갈루아의 반서재

1. Exploring the Corpus

inspect() 를 이용하여 문서의 데이터가 제대로 로딩되었는지 확인이 가능하다.

 

> inspect(docs[2])

<<VCorpus (documents: 1, metadata (corpus/indexed): 0/0)>>

 

[[1]]

NULL

2. Preparing the Corpus

텍스트 분석을 위해서 경우에 따라서는 전처리 과정이 필요할 수 있다. 아래에서 보듯이 대상 텍스트를 소문자로 변환시키고, 숫자를 제거하는 등의 기능을 갖고 있음을 확인할 수 있다.

 

> getTransformations()

## [1] "removeNumbers" "removePunctuation" "removeWords"

## [4] "stemDocument" "stripWhitespace"

변환을 위해서는 tm_map() 을 사용한다. 아래에서 살펴본다.

 

 

3. Simple Transforms


아래 예제를 통해 간단히 살펴본다.

 

> library(NLP)

> library(tm)  // tm 실행

> con <- file("./corpus/txt/corpustext.txt") 

> lines <- readLines(con)

> close(con)

> rm(con)

> head(lines, 10) // 위에서부터 10개 읽어온다

 [1] "(Sample 1)"                                                                                                                                                                                                  

 [2] "STRICKLAND: Good morning@."                                                                                                                                                                                  

 [3] "Marsha is on her way. @She called from the car phone I think.

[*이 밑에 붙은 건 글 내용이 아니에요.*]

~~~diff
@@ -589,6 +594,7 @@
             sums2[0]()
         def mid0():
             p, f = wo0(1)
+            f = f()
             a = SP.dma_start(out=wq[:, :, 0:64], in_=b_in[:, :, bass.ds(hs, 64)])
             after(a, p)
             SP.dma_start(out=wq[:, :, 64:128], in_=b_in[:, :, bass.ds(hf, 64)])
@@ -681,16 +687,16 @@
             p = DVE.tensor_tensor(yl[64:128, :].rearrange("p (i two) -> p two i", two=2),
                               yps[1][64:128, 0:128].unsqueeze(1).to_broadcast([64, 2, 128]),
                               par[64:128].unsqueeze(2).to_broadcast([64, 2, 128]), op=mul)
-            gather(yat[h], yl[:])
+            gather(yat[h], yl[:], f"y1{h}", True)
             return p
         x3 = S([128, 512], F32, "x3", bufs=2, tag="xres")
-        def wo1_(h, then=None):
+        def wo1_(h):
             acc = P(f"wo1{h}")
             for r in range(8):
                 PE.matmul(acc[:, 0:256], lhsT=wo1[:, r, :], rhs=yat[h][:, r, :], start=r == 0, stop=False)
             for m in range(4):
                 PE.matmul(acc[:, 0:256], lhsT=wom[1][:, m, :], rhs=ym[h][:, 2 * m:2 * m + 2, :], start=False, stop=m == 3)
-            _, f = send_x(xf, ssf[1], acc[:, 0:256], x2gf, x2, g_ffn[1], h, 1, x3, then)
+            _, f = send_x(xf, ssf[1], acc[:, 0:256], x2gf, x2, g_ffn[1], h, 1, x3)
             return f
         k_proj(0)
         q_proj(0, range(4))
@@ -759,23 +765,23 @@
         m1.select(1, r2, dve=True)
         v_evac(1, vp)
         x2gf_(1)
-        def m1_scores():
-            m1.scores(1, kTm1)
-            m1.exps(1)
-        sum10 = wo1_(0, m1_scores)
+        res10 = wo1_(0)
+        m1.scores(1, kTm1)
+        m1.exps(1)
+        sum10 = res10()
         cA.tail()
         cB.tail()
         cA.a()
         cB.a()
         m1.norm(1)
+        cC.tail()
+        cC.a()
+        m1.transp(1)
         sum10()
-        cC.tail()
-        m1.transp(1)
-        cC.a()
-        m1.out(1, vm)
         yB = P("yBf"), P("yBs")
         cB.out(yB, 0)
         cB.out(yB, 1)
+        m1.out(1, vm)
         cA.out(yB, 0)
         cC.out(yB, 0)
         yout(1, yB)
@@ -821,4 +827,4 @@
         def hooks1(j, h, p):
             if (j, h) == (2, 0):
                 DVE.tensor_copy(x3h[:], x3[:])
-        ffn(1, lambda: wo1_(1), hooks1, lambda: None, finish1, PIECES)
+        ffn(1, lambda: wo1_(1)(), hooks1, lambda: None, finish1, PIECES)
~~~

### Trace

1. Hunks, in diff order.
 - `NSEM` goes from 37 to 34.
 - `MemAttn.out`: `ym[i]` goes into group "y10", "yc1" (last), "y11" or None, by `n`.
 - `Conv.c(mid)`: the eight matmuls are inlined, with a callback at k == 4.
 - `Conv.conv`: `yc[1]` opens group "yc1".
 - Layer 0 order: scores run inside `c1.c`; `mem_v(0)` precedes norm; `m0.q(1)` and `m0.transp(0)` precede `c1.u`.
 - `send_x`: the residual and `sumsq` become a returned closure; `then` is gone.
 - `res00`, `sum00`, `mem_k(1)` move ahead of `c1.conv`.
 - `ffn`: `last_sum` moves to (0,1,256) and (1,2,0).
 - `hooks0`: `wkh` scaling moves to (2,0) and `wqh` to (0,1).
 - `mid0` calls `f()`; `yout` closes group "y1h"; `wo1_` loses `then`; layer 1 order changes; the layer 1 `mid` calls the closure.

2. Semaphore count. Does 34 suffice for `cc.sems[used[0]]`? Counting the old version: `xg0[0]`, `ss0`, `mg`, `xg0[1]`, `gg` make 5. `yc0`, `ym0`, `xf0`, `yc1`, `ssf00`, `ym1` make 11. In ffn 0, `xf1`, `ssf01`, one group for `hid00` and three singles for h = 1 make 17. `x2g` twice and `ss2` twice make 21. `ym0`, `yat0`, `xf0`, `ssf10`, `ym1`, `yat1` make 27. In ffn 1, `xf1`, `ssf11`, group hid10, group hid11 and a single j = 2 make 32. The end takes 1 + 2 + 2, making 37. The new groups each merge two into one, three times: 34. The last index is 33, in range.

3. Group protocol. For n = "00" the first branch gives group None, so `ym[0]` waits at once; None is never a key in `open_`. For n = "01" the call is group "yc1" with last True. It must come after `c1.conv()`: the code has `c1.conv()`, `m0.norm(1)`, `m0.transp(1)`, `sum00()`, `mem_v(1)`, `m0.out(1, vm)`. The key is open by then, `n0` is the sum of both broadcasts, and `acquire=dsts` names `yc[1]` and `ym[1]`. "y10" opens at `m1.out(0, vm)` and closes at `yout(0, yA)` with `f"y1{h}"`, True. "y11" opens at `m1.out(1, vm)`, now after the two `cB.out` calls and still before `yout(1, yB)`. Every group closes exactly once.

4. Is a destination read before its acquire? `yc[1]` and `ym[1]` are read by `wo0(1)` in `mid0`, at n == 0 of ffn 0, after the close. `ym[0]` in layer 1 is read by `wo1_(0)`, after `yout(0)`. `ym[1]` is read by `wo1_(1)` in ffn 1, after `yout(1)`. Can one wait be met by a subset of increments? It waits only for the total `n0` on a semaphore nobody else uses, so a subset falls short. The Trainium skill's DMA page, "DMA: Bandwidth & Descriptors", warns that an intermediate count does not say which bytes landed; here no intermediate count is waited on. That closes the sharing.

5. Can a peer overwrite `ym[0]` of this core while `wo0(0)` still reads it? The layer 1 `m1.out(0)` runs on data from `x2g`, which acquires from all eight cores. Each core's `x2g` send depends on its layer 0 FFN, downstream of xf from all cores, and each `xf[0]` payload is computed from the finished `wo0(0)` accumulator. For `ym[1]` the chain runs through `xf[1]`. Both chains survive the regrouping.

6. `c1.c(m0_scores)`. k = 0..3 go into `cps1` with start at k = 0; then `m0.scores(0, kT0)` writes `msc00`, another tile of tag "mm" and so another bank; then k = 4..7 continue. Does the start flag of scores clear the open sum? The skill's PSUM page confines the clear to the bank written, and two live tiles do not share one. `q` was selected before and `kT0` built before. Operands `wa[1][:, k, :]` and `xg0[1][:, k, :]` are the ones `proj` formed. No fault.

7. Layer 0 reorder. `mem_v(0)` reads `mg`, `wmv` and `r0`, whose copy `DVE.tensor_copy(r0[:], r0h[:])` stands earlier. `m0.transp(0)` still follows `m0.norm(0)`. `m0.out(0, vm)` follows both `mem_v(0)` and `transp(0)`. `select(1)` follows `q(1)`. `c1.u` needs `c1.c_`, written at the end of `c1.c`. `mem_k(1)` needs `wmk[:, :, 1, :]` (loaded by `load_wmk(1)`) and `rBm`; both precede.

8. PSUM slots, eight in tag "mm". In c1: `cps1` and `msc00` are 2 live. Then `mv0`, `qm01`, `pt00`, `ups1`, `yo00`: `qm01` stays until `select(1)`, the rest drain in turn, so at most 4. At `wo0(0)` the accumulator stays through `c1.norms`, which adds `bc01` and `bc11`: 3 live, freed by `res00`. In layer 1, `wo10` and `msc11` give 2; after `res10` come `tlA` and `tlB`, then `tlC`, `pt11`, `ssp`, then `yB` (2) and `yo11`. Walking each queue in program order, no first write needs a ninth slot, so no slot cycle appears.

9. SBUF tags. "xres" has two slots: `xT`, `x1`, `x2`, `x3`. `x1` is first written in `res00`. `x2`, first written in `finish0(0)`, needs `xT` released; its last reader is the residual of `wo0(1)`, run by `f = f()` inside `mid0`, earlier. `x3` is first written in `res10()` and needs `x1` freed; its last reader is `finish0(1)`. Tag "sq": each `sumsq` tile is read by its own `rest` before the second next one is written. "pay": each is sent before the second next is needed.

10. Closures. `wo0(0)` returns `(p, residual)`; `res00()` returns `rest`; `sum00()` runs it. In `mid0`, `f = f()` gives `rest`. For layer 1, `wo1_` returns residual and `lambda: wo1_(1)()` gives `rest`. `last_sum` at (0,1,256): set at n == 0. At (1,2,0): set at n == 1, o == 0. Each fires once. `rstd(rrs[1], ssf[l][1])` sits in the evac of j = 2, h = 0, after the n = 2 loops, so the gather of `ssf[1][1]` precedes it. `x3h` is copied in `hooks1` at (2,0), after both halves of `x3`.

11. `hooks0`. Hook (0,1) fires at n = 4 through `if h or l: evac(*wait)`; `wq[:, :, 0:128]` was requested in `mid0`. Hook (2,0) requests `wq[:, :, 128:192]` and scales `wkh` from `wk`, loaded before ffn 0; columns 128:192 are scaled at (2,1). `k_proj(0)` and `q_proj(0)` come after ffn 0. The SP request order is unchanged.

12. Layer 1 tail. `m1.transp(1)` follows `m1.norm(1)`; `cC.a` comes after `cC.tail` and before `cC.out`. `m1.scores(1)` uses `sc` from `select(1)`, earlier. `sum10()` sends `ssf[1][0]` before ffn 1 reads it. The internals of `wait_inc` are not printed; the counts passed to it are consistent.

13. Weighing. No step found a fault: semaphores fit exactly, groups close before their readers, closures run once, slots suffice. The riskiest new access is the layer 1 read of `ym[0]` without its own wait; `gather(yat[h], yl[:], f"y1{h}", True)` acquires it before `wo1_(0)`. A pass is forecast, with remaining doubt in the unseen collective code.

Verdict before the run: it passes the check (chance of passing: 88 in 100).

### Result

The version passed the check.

It sounded like the car phone, to let us know that she would be delayed."                                                                      

 [4] "I would like to welcome @two people who haven't been with us before."                                                                                                                                        

 [5] "Suzanne Clewell, we're @delighted to have you with us today. Suzanne, would you tell us a little bit about what you do?"                                                                                     

 [6] "CLEWELL: Yes. I'm the @Coordinator for Reading Language Arts with the Montgomery County Public Schools which is the suburban district surrounding Washington. We have 173 schools and 25 elementary schools."

 [7] "It's great to be here."                                                                                                                                                                                      

 [8] "STRICKLAND: And I'll skip over to another member of the committee, but for her, this is her first meeting, too, Judith Langer. I think we all know her work, if we didn't know her."                         

 [9] "Judith."                                                                                                                                                                                                     

[10] "LANGER@: Hello. I'm delighted to be here."              // 여기에 보이는 @를 제거하는 예제를 실행해보자.                                                                                                                                                     

> lines <- head(lines, 10)

> doc <- Corpus(VectorSource(lines))

> summary(doc)

   Length Class             Mode

1  2      PlainTextDocument list

2  2      PlainTextDocument list

3  2      PlainTextDocument list

4  2      PlainTextDocument list

5  2      PlainTextDocument list

6  2      PlainTextDocument list

7  2      PlainTextDocument list

8  2      PlainTextDocument list

9  2      PlainTextDocument list

10 2      PlainTextDocument list

> doc[[1]]

<<PlainTextDocument (metadata: 7)>>

(Sample 1)

> doc[[2]]

<<PlainTextDocument (metadata: 7)>>

STRICKLAND: Good morning@. // <- @가 보인다.

> doc[[3]]

<<PlainTextDocument (metadata: 7)>>

Marsha is on her way. @She called from the car phone I think. It sounded like the car phone, to let us know that she would be delayed.

> doc[[4]]

<<PlainTextDocument (metadata: 7)>>

I would like to welcome @two people who haven't been with us before.

> inspect(doc[1])

<<VCorpus (documents: 1, metadata (corpus/indexed): 0/0)>>


[[1]]

<<PlainTextDocument (metadata: 7)>>

(Sample 1)


> toSpace <- content_transformer(function(x,pattern) gsub(pattern,"",x)) // R 오브젝트의 컨텐츠를 수정

> doc <- tm_map(doc,toSpace, "@") 

> inspect(doc[2])

<<VCorpus (documents: 1, metadata (corpus/indexed): 0/0)>>


[[1]]

<<PlainTextDocument (metadata: 7)>>

STRICKLAND: Good morning. // @ 가 사라진 것이 보인다.